In Which Vladimir Nabokov Navigates Hell For Lolita
The Great Work
In an atmosphere of great secrecy, I shall show you — when I return east — an amazing book that will be quite ready by then.
Lolita was created once and for all when Vladimir Nabokov decided to transition his novel about an emigre's love of a young girl into the first person from the third person. Even then, it had a terrible time finding someone brave enough to publish its biting satire. Ignored upon first publication, the comic novel was finally given momentum it would never lose when the English novelist Graham Greene named it one of his best books in 1955.
As the following letters prove, even Nabokov's closest friends, including the critic Edmund Wilson, did not fully understand what had been placed in their care. Perhaps sensing he was missing something, Wilson showed the book to his wife and his ex-wife. They both liked the book considerably more than Edmund. It was eventually published in America by Walter Minton at G.P. Putnam, who had heard about it from his girlfriend, a dancer in the Latin Quarter, and nothing would ever be the same again.
Wilson's letter in October of 1953 precipitated Vladimir's first mention of Lolita:
October 23, 1953
Wellfleet, Mass.
Dear Volodya,
I had been wondering what you were up to. We are no longer at Talcottville but back here. After Christmas, we are going to that old Europe, where I have been asked to perform during February at the Seminar of American Studies at Salzburg — expect to take in London and Paris on the way.

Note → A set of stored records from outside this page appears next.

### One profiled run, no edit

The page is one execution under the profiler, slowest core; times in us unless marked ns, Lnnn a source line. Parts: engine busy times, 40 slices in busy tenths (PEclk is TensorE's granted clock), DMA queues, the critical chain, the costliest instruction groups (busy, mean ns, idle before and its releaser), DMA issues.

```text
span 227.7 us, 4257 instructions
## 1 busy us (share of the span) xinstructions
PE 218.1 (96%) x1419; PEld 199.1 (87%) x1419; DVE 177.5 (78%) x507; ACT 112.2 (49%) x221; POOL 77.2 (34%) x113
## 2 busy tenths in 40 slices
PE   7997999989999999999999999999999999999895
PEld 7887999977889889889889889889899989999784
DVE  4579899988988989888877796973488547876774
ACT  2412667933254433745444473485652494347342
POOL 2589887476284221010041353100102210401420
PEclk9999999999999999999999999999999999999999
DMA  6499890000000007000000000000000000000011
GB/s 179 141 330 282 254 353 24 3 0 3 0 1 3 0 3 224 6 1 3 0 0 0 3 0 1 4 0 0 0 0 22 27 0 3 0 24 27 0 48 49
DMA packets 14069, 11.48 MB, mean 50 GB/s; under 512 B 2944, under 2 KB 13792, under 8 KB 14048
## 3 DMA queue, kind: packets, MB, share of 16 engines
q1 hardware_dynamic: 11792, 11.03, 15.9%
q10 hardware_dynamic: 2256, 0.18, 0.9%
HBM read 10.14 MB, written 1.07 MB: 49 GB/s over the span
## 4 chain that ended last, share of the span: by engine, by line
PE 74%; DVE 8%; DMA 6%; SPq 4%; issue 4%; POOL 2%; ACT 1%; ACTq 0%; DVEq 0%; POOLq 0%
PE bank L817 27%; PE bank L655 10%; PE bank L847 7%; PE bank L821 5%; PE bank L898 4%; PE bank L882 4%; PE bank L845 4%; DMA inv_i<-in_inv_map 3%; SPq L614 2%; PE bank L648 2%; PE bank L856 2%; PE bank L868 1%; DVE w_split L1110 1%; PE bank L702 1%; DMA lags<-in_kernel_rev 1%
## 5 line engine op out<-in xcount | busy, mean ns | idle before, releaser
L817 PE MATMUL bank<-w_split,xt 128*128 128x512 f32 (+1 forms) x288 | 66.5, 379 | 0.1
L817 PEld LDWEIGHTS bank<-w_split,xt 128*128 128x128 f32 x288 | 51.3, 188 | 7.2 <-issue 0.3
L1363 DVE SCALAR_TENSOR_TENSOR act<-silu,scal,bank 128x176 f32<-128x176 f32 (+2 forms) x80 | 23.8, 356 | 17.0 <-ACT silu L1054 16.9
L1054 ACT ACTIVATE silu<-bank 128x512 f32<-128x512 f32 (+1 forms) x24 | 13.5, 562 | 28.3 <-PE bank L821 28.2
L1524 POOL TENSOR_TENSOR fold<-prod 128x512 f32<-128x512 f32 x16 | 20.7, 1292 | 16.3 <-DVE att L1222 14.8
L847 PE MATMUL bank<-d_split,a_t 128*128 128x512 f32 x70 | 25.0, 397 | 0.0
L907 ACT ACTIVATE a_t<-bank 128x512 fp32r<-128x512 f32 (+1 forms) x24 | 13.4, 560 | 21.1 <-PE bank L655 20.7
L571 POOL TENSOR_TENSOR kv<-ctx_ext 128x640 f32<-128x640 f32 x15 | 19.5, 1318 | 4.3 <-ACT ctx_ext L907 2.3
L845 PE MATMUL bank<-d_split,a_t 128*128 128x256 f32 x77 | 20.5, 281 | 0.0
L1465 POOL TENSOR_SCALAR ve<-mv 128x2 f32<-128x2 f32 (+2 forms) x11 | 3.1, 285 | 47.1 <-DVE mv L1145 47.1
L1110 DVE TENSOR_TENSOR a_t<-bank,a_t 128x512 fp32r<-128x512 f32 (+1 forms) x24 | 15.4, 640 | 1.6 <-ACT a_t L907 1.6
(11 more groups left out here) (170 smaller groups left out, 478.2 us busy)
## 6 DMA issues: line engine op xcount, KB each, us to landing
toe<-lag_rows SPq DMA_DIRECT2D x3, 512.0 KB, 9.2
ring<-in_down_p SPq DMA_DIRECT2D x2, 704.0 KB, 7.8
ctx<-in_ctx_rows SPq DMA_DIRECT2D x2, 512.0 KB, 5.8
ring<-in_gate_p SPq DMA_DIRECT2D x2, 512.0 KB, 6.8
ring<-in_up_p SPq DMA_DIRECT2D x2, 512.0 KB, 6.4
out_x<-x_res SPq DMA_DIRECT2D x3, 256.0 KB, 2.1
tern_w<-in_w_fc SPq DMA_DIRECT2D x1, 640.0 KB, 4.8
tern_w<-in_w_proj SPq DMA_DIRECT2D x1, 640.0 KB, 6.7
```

Here is a story that you ought to be told. Paul Brooks, the head of Houghton Mifflin, is an enthusiastic amateur naturalist. One day he opened his door and found a Polyphemus moth on his doorstep, a male. He was surprised, because, according to him, it was irregular to see one in Boston at that time of year. The moth came into the house, flew through some of the rooms and then departed. The same thing happened the next day and the day after that. After the third visit, Brooks remembered that he had a Polyphemus cocoon. When he went to the box in the drawer where he kept it, he found that a female had emerged. He put her outside on the sundial, and the male at once came and got her. They left him a little note saying that if at any time he should get into trouble with dragons or ogres, he had only to call upon them.
I have had a horrible two weeks of gout, but am over it and am otherwise prospering. I have been working on three major literary projects, but won't describe them, since the results will inevitably reach you.

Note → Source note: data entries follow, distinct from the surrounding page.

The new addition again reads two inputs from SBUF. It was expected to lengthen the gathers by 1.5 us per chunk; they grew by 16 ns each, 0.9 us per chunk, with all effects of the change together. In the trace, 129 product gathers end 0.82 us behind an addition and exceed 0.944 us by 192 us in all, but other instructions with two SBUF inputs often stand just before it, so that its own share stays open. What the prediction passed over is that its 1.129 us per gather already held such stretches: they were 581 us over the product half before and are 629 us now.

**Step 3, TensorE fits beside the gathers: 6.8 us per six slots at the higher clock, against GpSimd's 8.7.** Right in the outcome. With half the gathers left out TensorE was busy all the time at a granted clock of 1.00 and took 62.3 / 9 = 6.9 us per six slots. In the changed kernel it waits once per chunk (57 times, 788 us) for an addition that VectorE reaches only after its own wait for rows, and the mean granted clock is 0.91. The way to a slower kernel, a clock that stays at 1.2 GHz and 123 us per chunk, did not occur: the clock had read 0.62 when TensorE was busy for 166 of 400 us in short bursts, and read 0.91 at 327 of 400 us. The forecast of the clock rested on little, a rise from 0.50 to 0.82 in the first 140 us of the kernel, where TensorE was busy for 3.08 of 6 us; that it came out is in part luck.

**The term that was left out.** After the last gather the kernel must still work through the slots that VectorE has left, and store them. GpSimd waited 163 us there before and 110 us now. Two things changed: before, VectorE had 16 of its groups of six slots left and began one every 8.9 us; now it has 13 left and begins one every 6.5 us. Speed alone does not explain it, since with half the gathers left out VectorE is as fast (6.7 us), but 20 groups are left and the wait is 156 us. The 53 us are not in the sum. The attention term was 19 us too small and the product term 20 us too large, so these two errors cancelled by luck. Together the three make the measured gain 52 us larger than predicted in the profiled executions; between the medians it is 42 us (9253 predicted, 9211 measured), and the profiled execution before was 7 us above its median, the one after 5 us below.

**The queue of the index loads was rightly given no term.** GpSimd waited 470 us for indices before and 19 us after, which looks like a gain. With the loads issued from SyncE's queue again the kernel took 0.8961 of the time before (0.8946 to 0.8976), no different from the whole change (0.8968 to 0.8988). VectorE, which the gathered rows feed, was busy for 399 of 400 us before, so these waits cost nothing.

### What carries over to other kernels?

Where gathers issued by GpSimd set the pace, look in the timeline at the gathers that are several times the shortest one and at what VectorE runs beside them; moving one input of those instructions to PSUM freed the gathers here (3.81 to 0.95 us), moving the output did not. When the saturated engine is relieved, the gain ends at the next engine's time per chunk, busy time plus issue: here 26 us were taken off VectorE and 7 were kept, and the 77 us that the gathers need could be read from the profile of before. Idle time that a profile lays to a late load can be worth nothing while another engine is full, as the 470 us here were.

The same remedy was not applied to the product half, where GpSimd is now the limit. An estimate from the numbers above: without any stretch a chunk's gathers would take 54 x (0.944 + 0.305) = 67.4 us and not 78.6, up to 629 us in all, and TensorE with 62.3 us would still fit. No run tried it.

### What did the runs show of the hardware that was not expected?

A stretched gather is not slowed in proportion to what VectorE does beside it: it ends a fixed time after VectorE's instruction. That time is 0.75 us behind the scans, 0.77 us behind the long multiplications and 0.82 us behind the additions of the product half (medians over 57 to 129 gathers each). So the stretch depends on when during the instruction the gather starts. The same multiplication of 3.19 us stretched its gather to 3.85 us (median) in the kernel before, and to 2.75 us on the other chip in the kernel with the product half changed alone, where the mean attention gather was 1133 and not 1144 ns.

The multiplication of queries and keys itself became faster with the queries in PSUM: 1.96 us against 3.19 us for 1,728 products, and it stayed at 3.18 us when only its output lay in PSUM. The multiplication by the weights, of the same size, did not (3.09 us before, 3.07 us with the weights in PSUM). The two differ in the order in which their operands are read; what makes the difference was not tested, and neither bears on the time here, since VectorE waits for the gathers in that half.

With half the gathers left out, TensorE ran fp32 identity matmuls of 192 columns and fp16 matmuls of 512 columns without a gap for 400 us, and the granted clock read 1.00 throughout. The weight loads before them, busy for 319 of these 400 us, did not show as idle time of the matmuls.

The only publication that will pay anything much for poetry is the New Yorker. You know about the Atlantic and Harper's. Or do you mean that you want, as you ought, to publish a book of poems? If you do, I'm afraid that you'd have to engage to give them a novel or something, too. Love to Vera. Elena sends love.
Edmund Wilson
Vladimir responds from New Mexico, where he reports on the novel's first rejections.
July 30, 1954
Taos, NM
Dear Bunny,
I have been wanting to write you for months but this has been, and still is, and will be for a long while yet, a time of great labors with me. First of all I want to thank you for your book of plays. I still think the Siniy Ogonyochek your best one in the way of harmony and multiple sense. I thought the Diabolic Play extraordinarily amusing and well done. Vera joins me in sending you her thanks and tokens of appreciation. Next, let me tell you I enjoyed hugely your Biblical Essay in the New Yorker and hope there is more to come.

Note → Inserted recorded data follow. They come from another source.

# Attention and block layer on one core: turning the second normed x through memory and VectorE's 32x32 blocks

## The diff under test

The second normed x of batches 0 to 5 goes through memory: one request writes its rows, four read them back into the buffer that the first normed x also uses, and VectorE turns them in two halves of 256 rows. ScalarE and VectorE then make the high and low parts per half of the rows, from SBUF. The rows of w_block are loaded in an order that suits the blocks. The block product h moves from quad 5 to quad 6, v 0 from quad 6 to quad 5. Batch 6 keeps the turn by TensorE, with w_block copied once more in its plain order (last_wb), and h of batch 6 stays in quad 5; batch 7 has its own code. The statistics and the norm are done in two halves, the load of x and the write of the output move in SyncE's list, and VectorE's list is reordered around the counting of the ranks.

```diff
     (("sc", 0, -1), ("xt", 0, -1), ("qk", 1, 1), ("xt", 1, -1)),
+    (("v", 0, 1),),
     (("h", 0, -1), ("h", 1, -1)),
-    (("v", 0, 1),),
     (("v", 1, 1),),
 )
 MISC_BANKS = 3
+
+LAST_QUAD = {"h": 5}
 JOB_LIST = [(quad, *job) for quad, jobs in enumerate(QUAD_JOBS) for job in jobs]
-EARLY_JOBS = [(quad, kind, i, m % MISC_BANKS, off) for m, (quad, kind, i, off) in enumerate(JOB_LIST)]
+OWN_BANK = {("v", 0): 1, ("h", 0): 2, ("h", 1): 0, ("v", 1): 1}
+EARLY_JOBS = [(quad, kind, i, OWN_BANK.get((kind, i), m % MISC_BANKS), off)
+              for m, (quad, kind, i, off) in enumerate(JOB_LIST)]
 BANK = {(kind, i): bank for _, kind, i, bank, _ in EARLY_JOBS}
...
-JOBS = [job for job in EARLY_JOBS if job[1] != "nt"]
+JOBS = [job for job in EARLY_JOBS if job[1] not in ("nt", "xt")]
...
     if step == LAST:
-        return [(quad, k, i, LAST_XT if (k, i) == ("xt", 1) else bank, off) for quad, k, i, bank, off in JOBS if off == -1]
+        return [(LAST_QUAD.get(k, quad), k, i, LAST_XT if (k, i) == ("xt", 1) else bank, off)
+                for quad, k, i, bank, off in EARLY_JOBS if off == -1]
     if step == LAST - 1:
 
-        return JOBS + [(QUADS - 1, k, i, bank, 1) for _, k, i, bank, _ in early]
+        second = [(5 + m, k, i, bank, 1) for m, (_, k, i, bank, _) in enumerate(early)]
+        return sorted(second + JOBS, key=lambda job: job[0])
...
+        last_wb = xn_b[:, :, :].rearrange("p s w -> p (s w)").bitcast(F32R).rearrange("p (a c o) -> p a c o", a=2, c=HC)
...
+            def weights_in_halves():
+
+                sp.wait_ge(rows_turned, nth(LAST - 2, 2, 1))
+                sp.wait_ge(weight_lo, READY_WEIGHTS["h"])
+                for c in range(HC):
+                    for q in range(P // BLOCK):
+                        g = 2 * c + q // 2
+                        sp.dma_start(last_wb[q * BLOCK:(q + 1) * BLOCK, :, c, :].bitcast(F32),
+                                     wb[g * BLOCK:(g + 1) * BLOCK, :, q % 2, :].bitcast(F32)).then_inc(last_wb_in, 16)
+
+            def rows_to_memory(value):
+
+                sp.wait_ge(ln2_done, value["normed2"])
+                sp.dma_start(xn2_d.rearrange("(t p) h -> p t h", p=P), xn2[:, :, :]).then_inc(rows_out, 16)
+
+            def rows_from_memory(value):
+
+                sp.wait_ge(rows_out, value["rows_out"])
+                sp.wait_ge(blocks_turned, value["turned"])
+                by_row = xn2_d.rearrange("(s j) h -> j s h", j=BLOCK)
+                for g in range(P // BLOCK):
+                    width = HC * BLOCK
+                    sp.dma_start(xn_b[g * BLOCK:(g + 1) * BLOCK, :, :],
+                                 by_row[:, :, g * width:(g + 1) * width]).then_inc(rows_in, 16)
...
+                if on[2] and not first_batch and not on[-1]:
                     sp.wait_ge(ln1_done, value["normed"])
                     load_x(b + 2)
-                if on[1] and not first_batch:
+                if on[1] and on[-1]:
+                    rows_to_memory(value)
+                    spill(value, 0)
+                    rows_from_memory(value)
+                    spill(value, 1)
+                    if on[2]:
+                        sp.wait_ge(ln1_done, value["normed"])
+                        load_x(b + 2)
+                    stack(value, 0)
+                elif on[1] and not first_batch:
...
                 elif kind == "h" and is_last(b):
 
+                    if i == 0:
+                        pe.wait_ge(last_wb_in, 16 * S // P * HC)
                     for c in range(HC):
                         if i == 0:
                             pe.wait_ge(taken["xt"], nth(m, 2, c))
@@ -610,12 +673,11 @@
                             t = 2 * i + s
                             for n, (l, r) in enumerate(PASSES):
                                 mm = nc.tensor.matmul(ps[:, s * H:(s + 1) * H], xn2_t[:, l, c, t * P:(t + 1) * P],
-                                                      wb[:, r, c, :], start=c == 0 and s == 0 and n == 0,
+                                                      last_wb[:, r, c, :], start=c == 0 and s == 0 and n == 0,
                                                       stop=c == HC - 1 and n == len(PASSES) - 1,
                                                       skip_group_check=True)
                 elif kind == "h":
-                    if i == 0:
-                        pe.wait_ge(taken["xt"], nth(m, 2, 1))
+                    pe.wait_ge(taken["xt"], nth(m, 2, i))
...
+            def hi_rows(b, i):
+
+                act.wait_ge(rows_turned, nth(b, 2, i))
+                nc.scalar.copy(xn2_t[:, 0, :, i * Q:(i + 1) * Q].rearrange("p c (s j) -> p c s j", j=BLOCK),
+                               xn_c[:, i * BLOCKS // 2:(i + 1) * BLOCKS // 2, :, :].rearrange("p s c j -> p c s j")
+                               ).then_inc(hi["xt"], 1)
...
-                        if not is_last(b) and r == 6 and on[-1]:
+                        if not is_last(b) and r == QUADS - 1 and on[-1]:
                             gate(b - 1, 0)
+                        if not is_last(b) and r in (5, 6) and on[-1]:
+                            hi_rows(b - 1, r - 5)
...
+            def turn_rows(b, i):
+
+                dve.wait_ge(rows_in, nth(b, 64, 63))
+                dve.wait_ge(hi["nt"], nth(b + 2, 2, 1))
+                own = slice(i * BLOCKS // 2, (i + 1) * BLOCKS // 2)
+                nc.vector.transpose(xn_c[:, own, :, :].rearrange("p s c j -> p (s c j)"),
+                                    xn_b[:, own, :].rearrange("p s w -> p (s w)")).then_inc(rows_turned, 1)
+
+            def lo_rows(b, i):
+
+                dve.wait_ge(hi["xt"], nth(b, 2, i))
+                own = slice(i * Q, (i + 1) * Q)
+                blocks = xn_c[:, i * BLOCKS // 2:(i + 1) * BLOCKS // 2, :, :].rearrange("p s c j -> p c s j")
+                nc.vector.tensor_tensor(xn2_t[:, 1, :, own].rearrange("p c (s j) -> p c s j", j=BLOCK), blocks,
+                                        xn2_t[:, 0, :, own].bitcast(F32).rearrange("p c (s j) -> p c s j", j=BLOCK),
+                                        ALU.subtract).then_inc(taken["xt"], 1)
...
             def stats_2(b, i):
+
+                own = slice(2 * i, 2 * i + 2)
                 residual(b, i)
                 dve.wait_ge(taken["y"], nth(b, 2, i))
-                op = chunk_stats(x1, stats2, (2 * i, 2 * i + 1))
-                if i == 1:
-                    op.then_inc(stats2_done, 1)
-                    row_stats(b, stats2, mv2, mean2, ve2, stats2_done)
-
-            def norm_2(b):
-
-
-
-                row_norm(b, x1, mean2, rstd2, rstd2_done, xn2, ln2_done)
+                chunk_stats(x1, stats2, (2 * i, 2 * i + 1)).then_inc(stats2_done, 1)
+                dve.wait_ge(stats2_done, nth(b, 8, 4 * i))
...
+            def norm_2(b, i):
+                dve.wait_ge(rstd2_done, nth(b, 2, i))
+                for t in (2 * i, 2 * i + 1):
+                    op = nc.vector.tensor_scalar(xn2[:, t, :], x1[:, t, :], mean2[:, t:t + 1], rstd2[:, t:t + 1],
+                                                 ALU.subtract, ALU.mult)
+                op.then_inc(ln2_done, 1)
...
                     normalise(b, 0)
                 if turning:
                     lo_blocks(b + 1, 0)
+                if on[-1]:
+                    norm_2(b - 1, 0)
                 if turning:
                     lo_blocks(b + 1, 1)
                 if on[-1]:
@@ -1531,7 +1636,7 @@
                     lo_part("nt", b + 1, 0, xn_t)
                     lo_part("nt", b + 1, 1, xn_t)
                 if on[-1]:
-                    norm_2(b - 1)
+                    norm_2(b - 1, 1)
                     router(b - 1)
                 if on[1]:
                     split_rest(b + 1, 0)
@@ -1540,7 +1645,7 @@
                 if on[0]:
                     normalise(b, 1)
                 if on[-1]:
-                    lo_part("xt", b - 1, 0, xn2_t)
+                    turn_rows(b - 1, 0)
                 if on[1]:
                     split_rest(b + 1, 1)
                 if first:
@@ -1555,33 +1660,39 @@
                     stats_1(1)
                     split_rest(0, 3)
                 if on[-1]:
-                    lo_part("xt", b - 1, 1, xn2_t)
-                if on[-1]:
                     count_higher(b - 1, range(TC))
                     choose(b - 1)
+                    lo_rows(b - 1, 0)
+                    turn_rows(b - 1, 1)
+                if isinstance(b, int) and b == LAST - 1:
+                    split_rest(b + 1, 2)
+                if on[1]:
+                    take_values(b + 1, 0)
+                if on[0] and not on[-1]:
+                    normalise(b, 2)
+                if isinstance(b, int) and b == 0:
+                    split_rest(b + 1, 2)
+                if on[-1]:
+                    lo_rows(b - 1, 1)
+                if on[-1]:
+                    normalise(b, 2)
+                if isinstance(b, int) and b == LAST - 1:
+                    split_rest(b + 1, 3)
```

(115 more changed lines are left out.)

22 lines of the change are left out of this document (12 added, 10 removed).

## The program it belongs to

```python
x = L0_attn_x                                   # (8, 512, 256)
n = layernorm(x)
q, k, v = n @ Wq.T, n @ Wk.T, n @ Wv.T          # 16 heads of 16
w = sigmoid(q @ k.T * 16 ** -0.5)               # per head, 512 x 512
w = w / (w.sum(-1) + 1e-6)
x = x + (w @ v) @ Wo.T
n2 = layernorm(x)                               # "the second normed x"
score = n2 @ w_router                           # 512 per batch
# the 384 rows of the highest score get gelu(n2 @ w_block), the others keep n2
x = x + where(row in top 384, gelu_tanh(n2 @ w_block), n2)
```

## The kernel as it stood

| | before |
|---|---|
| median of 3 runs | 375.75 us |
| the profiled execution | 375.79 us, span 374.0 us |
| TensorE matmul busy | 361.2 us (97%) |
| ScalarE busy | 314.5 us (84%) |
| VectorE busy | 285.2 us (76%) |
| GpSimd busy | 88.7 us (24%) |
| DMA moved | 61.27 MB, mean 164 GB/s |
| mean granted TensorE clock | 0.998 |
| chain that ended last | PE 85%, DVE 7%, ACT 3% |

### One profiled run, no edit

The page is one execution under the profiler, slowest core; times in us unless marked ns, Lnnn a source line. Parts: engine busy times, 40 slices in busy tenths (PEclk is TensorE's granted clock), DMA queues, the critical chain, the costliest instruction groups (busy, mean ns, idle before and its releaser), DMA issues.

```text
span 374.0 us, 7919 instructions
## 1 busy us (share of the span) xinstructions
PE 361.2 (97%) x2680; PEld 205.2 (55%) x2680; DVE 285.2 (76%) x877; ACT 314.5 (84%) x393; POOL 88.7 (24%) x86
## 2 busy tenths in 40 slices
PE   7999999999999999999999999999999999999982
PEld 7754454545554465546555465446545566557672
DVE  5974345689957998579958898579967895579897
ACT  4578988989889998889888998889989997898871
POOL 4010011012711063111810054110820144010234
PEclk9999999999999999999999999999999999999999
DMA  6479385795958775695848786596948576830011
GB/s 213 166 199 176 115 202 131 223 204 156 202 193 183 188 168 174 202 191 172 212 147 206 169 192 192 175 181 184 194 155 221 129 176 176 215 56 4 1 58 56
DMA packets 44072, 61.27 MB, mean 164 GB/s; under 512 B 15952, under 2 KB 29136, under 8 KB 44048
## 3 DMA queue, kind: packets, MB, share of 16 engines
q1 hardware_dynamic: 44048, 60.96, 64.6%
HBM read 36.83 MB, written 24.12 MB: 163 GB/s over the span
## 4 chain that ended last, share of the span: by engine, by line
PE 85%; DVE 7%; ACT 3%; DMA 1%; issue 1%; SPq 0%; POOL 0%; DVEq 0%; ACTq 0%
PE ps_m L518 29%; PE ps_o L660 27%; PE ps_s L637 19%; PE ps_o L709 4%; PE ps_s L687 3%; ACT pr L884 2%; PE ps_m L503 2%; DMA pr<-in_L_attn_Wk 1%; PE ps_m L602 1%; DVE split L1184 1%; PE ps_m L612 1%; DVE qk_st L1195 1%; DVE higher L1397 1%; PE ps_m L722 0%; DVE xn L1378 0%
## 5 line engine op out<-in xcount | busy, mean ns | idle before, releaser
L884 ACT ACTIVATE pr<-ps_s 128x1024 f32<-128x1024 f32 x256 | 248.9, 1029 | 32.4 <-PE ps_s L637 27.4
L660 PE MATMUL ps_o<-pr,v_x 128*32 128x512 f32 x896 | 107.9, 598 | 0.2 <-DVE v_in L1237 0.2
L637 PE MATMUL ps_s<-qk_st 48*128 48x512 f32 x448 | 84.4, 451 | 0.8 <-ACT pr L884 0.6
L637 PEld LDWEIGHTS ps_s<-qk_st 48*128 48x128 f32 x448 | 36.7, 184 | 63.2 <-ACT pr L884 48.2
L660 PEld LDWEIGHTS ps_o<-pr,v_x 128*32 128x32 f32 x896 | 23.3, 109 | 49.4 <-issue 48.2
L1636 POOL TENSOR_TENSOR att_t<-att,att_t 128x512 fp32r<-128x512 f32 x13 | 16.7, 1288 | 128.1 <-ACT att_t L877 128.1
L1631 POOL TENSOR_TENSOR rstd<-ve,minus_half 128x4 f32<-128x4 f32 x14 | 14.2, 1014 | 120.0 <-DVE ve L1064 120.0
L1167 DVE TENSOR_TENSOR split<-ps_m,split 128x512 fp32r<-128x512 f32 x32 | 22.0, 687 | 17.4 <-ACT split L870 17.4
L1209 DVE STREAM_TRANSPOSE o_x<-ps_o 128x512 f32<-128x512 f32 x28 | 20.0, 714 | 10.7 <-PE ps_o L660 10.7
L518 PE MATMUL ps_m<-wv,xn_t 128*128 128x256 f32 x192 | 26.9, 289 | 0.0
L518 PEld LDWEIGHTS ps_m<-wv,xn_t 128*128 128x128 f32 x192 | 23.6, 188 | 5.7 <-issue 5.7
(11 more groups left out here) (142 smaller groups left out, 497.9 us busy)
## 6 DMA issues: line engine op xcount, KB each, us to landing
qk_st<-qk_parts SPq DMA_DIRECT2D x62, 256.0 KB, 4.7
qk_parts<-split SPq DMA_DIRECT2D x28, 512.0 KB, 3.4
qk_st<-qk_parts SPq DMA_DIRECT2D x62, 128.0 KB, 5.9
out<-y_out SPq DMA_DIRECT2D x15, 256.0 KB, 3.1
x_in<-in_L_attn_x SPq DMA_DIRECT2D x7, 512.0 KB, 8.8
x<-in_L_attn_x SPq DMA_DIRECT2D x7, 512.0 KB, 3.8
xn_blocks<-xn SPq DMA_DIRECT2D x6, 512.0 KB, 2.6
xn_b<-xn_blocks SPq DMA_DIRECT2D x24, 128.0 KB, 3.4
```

I am now collecting butterflies in New Mexico. A dull series of events led us to rent by wire from Ithaca a house here. We are near a superb canyon where I go for my hunting, and twelve miles from Taos which is a dismal hole full of third-rate painters and faded pansies. The house cost only 250 dollars for the whole summer, and an orchard was thrown in. Unfortunately our Spanish neighbors take all the fruit and a colorful smell of drains pervades what is euphemistically called the patio. The mountains around us, though high enough for my purposes, are not interesting enough for Dmitri to climb. He is with us this summer but may go to the Tetons a little later. How are you spending the summer? Give us news about all of you. Will you be in New York in Mid-September? I have to deliver there on the 14th of Sept a lecture on the Art of Translation at the English Institute.
I have had to lay aside my Eugene Onegin work for other things.
One of them is an edition of Anna Karenina in English with my notes, commentaries, introductions, etc., for Simon and Schuster. They wanted a revision with notes for Part One first, and this I have just completed. With Viking I have signed a contract for my book on Pnin, but will not be able to finish it before the end of the winter.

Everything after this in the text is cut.